La technique permet une forte modulation du faisceau d’électrons, avec seulement quelques milliwatts d’un laser à onde continue – un niveau de puissance généré par un pointeur laser commun. L’approche constitue une simplification spectaculaire et une augmentation de l’efficacité du contrôle optique des faisceaux d’électrons, qui peut être mise en œuvre de manière transparente dans un microscope électronique à transmission ordinaire, et pourrait rendre le schéma beaucoup plus largement applicable.
« Les circuits photoniques intégrés basés sur le nitrure de silicium à faible perte ont fait d’énormes progrès et stimulent intensément les progrès de nombreuses technologies émergentes et de la science fondamentale telles que le LiDAR, les télécommunications et l’informatique quantique, et s’avère maintenant être un nouvel ingrédient pour la manipulation des faisceaux d’électrons », explique Kippenberg.
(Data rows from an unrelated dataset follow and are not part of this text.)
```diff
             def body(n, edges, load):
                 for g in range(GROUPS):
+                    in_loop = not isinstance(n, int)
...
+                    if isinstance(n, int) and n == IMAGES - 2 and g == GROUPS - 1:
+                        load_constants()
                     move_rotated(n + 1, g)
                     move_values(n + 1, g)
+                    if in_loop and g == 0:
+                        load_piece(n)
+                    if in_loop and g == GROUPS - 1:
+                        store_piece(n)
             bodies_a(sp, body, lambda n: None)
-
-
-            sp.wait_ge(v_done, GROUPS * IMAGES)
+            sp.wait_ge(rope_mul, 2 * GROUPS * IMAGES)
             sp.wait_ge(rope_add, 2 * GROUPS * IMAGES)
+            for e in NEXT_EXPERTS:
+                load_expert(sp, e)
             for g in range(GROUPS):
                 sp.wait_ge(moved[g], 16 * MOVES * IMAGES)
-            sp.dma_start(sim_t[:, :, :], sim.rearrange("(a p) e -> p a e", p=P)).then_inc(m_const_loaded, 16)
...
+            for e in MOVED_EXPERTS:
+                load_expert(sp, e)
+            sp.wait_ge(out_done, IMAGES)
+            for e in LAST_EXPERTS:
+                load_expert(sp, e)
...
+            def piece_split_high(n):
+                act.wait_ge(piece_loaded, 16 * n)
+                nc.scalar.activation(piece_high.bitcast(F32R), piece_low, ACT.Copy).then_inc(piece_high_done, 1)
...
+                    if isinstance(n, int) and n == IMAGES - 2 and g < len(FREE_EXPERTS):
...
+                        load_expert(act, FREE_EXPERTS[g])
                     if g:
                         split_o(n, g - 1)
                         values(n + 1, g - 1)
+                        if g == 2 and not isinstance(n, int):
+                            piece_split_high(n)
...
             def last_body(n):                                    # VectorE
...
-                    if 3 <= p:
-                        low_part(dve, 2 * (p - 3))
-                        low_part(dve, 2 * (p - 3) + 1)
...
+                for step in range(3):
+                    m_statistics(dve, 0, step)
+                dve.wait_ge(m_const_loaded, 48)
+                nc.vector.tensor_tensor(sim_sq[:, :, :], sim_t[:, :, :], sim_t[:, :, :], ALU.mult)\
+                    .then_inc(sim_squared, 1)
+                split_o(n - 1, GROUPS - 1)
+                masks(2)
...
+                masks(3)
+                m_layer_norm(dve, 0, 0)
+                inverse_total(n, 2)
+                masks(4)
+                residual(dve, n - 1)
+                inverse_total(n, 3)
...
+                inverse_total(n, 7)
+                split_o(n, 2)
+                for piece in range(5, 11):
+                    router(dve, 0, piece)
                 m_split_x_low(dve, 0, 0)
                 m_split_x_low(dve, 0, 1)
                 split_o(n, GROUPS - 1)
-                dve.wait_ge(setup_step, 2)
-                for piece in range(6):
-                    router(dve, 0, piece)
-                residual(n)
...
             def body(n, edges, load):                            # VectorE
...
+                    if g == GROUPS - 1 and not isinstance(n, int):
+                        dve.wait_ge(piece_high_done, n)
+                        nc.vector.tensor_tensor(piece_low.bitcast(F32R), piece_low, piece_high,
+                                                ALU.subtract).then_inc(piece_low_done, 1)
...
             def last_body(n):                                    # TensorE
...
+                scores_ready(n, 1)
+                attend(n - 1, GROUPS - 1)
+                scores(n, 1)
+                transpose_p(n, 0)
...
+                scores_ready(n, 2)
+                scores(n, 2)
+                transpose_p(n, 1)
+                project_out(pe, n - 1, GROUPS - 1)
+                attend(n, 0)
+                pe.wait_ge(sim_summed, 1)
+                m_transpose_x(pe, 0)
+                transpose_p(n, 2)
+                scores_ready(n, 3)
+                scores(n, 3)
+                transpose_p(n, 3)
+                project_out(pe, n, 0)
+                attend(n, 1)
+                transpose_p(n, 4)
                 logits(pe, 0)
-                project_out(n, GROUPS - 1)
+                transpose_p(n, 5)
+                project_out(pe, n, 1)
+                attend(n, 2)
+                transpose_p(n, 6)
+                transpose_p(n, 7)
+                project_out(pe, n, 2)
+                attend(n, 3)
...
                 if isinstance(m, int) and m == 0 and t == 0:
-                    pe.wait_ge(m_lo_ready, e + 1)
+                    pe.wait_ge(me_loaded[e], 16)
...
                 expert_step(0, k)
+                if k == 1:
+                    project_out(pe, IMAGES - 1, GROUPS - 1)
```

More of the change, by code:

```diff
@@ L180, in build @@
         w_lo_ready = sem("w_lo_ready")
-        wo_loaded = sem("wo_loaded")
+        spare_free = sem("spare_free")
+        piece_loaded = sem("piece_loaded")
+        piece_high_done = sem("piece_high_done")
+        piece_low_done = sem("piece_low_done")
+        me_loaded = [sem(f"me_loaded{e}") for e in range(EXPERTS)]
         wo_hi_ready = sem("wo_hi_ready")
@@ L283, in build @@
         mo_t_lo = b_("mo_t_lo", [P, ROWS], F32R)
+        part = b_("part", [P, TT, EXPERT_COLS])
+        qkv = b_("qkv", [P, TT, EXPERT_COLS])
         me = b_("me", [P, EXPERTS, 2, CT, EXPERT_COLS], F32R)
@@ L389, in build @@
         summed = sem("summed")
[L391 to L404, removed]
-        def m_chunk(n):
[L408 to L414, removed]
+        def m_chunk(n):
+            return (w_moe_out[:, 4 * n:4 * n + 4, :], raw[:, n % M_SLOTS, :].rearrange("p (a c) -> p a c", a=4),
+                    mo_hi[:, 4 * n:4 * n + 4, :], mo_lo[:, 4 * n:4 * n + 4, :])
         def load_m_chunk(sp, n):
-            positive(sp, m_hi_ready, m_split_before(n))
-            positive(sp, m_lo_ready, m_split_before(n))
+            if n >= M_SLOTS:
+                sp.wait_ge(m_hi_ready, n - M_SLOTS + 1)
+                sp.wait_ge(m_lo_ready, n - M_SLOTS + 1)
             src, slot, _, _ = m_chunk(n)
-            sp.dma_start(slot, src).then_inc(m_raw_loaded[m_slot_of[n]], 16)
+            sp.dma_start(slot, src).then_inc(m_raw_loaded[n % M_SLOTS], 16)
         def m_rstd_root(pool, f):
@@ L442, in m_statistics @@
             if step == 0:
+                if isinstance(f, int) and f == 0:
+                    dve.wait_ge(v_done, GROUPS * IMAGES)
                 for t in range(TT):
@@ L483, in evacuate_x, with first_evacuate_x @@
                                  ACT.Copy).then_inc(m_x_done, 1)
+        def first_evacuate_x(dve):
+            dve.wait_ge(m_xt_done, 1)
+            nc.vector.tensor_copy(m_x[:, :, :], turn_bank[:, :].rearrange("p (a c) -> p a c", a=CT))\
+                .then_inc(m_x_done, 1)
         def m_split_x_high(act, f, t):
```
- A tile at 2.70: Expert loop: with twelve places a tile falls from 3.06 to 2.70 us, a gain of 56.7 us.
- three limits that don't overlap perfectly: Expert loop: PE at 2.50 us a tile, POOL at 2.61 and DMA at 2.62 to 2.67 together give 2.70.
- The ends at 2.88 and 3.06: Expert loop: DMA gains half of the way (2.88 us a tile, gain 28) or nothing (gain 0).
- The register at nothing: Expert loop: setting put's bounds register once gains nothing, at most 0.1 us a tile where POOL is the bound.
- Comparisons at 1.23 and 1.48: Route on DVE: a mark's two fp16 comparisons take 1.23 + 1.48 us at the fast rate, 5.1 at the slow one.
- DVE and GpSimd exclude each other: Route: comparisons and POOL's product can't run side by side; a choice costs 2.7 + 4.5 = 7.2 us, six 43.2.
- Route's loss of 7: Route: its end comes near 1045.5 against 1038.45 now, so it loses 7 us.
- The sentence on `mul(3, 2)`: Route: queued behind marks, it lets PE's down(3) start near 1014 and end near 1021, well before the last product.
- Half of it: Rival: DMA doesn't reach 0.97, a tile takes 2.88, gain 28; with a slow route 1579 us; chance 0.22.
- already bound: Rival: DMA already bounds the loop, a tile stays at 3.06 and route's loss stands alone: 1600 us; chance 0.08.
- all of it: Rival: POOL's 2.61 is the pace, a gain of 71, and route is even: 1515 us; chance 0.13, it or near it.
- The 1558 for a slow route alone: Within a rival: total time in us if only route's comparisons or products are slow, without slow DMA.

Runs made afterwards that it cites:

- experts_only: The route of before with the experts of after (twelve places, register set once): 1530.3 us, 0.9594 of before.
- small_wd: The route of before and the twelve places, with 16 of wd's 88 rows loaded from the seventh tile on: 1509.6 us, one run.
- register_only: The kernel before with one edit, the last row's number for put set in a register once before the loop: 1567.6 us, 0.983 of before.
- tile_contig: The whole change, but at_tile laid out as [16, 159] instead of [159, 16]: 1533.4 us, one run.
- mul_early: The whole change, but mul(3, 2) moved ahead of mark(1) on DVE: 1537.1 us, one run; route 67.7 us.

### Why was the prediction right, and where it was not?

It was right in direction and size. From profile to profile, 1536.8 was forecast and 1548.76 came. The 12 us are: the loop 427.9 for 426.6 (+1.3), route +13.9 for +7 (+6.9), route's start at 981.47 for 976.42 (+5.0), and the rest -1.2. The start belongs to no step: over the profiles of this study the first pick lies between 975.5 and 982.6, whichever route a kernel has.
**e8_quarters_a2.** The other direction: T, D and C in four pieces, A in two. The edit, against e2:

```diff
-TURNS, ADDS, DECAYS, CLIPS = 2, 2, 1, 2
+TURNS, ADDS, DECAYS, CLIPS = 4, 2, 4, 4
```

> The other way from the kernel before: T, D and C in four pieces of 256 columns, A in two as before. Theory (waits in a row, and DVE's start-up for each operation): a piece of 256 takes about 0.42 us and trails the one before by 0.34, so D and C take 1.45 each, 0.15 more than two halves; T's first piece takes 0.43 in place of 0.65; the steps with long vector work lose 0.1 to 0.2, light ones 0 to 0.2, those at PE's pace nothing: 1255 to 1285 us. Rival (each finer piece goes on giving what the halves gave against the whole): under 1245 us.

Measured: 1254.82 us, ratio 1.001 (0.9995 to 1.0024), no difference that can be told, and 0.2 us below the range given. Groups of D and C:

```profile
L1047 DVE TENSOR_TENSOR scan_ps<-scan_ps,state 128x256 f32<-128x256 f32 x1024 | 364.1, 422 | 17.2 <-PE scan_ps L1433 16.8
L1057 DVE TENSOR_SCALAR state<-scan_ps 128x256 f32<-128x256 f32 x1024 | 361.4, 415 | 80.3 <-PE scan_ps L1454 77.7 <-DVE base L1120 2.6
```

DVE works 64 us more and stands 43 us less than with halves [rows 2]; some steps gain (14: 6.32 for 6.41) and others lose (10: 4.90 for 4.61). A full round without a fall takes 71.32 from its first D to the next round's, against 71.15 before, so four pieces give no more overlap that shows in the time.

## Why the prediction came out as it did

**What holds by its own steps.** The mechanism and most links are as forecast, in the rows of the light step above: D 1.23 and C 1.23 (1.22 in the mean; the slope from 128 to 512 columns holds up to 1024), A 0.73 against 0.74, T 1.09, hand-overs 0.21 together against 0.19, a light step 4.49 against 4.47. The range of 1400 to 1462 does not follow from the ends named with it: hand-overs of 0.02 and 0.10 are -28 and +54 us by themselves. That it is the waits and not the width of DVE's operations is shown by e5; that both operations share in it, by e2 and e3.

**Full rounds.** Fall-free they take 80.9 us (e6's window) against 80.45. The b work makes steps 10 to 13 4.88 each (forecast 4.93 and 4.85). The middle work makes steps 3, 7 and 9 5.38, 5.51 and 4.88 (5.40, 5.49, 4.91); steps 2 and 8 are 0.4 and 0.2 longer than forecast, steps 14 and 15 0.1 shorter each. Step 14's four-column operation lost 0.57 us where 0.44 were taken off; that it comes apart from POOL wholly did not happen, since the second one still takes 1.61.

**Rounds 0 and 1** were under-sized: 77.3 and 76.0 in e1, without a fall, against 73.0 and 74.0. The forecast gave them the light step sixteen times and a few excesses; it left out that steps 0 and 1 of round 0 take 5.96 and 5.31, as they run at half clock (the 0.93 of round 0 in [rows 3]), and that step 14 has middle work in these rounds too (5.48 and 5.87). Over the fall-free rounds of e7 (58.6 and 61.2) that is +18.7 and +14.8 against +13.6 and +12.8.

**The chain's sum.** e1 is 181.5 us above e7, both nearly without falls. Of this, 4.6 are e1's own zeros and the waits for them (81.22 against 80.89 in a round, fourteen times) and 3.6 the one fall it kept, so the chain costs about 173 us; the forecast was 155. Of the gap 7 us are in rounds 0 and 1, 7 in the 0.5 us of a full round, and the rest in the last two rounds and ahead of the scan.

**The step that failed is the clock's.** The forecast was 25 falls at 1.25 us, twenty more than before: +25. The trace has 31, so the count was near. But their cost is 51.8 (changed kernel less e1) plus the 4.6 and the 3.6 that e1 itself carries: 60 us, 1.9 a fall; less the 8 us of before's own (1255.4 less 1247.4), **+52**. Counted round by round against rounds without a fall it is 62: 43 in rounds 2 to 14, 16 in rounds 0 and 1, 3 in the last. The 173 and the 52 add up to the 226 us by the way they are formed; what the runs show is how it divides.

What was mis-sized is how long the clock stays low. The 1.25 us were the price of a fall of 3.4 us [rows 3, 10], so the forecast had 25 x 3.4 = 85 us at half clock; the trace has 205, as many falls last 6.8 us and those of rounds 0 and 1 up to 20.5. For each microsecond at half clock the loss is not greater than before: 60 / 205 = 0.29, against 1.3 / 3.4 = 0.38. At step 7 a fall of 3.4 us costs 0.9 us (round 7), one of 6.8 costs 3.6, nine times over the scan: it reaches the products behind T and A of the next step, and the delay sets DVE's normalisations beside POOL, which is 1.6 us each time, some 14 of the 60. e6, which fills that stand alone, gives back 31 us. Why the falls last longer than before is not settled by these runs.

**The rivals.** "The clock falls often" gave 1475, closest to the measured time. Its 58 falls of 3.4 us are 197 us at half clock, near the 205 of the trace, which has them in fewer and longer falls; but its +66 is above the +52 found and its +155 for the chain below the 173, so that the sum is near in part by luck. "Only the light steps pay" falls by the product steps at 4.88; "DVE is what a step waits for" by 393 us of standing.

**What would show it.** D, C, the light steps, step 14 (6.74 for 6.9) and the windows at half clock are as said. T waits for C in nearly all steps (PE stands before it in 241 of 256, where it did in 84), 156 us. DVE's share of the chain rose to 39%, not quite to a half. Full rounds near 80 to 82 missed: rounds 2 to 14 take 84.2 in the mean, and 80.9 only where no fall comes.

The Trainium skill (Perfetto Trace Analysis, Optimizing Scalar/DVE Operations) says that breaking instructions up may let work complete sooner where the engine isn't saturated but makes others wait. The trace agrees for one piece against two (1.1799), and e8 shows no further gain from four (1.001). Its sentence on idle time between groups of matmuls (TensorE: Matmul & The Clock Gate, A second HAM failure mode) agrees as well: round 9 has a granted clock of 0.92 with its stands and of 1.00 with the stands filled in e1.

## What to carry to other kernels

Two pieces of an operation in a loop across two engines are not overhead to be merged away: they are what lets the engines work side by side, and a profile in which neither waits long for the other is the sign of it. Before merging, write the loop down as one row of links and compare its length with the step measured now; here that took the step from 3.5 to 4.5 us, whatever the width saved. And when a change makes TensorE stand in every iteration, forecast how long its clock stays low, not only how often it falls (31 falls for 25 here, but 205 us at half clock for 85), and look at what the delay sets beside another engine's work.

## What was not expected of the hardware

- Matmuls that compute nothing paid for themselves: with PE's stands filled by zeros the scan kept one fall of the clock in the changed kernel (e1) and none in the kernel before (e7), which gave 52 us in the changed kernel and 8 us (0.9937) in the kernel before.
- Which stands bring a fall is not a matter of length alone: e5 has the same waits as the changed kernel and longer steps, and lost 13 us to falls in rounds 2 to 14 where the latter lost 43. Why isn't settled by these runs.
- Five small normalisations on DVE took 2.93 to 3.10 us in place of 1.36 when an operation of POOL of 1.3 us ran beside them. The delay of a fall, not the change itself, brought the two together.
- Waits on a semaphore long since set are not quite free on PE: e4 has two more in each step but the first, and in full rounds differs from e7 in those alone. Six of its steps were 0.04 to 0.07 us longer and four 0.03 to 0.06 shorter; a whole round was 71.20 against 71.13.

« L’interfaçage de la microscopie électronique avec la photonique a le potentiel de relier de manière unique l’imagerie à l’échelle atomique à la spectroscopie cohérente », ajoute Ropers. “Pour l’avenir, nous nous attendons à ce que cela donne une compréhension et un contrôle sans précédent des excitations optiques microscopiques.”
Les chercheurs prévoient d’étendre encore leur collaboration vers de nouvelles formes d’optique quantique et de métrologie attoseconde pour les électrons libres.
Référence : « La photonique intégrée permet la modulation de phase électronique à faisceau continu » par Jan-Wilke Henke, Arslan Sajid Raja, Armin Feist, Guanhao Huang, Germaine Arend, Yujia Yang, F. Jasmin Kappert, Rui Ning Wang, Marcel Möller, Jiahe Pan, Junqiu Liu, Ofer Kfir, Claus Ropers et Tobias J. Kippenberg, 22 décembre 2021, La nature.
DOI : 10.1038 / s41586-021-04197-5
Les échantillons de nitrure de silicium ont été développés au Centre de MicroNanoTechnologie (CMi) de l’EPFL. Les expériences ont été menées au laboratoire de microscopie électronique à transmission ultrarapide (UTEM) de Göttingen.